┌──

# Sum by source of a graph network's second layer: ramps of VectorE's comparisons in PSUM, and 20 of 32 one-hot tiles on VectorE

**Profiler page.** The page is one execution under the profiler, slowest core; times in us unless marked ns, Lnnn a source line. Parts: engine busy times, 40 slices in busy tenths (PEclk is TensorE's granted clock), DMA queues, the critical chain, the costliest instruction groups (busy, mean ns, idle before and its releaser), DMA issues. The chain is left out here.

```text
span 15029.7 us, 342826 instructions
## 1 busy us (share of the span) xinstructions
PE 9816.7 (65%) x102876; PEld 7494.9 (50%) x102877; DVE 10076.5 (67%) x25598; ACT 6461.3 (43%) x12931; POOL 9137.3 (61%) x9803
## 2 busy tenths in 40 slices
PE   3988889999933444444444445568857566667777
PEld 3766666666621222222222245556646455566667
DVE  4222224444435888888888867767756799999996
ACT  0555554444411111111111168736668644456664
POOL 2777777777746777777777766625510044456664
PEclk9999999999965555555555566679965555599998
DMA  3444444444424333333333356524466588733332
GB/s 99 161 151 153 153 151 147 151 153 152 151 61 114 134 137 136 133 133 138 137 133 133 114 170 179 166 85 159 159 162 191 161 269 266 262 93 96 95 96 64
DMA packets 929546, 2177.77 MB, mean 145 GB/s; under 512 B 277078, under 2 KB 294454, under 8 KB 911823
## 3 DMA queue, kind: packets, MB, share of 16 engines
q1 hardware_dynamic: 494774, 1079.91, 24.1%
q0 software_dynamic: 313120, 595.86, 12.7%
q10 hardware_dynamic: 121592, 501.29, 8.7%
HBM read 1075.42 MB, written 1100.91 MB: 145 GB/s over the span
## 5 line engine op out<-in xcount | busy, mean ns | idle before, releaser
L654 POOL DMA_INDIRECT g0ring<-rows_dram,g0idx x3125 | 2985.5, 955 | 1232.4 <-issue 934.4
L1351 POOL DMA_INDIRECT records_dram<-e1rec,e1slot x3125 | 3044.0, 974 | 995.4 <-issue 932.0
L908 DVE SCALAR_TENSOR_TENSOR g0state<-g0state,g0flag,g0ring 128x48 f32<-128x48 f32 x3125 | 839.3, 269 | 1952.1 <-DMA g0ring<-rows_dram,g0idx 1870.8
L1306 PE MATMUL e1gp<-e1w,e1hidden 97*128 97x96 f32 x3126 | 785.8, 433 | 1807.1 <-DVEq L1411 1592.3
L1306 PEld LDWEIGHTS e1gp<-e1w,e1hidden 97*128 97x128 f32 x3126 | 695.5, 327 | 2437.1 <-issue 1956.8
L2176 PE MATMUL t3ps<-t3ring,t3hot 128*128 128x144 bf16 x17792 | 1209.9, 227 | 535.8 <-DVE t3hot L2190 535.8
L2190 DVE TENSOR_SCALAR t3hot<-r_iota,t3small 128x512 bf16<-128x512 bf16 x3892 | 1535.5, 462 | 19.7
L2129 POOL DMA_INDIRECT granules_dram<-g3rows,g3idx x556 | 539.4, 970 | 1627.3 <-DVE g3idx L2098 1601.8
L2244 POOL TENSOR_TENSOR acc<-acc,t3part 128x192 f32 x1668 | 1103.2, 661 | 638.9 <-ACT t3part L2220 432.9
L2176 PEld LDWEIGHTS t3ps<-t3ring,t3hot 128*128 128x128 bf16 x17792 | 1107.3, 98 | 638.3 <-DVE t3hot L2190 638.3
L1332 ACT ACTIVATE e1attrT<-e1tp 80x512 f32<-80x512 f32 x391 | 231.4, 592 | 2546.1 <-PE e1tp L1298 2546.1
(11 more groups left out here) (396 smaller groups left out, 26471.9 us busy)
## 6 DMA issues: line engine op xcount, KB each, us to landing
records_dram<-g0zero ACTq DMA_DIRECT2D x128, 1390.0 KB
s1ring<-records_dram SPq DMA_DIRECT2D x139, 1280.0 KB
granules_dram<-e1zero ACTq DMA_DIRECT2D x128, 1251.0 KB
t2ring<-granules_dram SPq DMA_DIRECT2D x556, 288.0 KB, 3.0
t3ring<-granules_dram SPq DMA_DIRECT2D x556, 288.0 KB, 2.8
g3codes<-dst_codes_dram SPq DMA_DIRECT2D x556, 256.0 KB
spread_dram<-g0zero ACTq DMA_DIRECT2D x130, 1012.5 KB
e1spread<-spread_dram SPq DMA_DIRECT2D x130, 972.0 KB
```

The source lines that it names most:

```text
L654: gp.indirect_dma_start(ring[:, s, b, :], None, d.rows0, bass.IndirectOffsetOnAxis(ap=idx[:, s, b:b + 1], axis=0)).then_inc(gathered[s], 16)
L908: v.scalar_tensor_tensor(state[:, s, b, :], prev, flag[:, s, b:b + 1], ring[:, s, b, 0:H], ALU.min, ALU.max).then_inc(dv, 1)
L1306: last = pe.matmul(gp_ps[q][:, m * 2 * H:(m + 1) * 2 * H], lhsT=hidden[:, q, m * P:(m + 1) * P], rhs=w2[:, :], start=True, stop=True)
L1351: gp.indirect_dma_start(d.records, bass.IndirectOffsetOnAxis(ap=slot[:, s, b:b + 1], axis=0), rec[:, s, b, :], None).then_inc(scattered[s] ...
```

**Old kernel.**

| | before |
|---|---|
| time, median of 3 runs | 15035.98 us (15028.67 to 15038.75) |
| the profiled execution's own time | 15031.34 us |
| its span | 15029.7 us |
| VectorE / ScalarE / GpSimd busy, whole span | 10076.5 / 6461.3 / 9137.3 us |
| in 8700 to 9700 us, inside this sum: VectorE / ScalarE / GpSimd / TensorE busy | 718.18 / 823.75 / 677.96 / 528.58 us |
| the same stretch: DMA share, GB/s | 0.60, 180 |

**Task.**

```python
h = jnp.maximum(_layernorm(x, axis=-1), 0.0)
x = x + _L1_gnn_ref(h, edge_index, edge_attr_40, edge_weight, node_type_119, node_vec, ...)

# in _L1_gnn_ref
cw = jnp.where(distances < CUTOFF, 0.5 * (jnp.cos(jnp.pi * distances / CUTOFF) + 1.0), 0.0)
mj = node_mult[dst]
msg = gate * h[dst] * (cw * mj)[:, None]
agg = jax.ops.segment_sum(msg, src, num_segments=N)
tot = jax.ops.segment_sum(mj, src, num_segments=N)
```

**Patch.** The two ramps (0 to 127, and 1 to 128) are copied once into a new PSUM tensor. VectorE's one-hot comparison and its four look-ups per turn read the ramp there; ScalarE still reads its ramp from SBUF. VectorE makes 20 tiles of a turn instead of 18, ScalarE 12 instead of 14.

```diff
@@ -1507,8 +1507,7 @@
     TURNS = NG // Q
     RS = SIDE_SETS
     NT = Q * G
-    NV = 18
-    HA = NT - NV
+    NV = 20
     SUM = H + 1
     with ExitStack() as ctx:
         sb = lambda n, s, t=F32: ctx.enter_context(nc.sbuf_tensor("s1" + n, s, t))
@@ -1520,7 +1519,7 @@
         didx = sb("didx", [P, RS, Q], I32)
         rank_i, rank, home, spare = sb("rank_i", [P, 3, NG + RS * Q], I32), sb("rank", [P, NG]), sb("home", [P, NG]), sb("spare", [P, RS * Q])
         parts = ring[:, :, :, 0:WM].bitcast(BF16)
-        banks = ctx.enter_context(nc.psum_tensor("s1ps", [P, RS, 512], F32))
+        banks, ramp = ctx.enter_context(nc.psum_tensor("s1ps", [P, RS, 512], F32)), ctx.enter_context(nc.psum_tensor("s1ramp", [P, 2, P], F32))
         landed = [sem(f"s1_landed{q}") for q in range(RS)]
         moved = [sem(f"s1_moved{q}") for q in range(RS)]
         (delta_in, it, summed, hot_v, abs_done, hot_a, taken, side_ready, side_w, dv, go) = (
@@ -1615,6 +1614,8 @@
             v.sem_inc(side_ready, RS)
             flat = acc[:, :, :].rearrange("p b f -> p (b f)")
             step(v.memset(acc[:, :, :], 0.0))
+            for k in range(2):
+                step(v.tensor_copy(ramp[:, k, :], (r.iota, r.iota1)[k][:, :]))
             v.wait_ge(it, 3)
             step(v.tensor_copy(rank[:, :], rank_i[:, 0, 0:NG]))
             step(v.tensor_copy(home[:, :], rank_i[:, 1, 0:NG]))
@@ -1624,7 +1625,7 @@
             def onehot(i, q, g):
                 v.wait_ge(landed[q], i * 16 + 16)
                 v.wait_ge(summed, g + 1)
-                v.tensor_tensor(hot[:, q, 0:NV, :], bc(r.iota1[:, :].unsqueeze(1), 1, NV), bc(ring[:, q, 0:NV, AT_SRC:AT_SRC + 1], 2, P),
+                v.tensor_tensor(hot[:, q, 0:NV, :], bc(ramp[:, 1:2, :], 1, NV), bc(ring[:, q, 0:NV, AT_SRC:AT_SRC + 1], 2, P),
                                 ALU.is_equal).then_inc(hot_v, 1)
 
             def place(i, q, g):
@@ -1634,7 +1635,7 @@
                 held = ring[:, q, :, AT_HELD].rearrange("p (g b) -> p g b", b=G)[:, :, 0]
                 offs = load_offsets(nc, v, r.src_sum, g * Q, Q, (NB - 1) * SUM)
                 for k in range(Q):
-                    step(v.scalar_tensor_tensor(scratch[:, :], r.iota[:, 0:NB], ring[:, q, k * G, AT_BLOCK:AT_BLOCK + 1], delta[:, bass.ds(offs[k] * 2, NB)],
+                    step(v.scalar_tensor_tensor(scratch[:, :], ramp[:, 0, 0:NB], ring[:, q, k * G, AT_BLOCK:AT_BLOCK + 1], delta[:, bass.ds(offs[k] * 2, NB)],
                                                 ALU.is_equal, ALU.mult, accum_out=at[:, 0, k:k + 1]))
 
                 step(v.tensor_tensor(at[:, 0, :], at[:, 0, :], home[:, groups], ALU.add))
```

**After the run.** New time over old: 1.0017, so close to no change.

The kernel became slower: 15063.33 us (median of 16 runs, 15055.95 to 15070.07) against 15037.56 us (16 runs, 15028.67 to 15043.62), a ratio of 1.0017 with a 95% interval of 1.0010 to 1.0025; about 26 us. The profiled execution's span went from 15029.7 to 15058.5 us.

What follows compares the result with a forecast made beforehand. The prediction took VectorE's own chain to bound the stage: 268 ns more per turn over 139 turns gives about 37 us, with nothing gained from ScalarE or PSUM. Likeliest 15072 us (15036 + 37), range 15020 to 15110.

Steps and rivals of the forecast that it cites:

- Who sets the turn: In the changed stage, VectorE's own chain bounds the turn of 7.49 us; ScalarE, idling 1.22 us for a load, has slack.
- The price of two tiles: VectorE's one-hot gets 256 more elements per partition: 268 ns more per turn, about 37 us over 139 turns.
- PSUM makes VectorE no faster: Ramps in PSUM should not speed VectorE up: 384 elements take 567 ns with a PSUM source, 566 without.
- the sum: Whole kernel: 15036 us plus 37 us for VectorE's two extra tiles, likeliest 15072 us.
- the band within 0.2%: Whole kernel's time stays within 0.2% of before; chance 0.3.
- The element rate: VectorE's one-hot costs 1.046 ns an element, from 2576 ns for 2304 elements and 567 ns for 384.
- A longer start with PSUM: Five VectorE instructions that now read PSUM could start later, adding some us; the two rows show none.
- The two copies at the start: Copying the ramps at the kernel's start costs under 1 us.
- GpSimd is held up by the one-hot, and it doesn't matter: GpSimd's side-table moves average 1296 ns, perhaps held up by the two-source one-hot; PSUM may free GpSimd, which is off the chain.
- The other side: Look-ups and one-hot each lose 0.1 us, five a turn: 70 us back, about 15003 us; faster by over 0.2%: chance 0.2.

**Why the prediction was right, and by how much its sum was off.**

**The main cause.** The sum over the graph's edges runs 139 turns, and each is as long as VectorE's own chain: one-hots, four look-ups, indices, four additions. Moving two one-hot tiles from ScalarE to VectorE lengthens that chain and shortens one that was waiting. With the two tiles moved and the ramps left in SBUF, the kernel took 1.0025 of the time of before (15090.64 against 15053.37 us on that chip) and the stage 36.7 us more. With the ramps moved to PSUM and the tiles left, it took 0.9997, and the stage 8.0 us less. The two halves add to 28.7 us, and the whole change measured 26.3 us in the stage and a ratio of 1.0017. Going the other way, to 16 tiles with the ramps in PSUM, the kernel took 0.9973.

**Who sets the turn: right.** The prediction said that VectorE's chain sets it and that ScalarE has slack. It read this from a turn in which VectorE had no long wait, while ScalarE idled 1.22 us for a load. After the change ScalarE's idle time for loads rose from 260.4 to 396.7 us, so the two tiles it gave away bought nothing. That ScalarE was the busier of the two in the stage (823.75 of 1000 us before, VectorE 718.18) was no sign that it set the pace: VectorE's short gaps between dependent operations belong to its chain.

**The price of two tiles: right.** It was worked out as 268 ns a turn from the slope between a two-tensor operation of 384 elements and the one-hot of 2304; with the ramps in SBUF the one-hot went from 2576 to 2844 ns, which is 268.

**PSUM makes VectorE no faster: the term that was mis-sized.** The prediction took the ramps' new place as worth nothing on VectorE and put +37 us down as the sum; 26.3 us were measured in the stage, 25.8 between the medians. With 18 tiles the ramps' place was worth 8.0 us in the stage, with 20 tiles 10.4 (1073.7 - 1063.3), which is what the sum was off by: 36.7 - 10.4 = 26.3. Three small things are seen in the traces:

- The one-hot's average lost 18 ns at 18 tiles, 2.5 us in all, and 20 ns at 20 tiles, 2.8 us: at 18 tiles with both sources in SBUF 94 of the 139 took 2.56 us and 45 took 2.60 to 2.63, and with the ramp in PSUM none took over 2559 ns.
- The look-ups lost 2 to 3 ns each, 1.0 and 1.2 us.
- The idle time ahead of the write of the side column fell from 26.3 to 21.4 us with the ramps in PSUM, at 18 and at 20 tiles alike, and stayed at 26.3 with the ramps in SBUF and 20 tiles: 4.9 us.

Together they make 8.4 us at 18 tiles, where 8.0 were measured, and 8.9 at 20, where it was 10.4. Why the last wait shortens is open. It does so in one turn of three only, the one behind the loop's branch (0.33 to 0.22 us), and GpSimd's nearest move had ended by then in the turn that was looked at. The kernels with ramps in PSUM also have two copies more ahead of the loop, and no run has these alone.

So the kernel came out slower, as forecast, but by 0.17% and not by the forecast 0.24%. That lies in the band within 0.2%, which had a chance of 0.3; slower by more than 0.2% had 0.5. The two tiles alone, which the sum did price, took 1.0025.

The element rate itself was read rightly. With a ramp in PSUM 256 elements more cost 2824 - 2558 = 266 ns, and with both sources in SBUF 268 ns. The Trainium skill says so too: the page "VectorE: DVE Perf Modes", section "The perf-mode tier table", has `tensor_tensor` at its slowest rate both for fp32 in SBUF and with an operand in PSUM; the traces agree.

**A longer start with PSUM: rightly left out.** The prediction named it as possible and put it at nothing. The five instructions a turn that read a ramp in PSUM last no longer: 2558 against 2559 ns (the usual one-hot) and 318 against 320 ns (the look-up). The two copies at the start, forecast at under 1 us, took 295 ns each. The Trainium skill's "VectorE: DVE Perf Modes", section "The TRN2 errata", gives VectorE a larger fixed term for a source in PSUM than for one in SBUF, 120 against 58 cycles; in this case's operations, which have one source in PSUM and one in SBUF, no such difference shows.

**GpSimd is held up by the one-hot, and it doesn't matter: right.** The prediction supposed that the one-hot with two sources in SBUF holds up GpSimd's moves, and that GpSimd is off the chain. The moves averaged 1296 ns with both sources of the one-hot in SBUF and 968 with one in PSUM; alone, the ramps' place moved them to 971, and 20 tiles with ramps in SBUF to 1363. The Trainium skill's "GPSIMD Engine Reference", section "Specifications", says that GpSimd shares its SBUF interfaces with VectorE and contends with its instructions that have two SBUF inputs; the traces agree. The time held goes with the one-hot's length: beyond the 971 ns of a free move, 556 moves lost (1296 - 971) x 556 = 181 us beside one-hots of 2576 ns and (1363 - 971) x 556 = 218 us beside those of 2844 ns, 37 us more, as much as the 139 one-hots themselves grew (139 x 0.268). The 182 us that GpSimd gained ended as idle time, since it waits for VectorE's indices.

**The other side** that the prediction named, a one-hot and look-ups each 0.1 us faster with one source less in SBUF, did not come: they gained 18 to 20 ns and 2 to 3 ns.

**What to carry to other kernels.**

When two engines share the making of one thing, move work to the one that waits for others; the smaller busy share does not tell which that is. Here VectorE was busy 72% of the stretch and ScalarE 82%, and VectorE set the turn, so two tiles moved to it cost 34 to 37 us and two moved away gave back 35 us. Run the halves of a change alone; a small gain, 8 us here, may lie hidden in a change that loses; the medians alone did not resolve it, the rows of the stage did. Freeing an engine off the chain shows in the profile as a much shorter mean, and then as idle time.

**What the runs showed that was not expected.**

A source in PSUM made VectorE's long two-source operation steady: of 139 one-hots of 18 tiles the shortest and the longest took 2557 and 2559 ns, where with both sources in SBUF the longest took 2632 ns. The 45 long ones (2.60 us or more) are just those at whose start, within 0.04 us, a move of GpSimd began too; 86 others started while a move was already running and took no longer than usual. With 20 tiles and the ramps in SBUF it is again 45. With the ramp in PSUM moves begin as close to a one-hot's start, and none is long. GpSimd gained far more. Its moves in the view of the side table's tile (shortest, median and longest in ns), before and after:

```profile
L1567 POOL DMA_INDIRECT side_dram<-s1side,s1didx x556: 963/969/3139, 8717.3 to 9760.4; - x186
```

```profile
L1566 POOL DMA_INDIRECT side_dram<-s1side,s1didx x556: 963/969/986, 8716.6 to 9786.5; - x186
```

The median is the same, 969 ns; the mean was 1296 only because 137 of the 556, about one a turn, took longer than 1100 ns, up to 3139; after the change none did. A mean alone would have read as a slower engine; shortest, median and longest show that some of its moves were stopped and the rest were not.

└──

Track down all lines above with the string "issues" and copy them.

**Profiler page.** The page is one execution under the profiler, slowest core; times in us unless marked ns, Lnnn a source line. Parts: engine busy times, 40 slices in busy tenths (PEclk is TensorE's granted clock), DMA queues, the critical chain, the costliest instruction groups (busy, mean ns, idle before and its releaser), DMA issues. The chain is left out here.
## 6 DMA issues: line engine op xcount, KB each, us to landing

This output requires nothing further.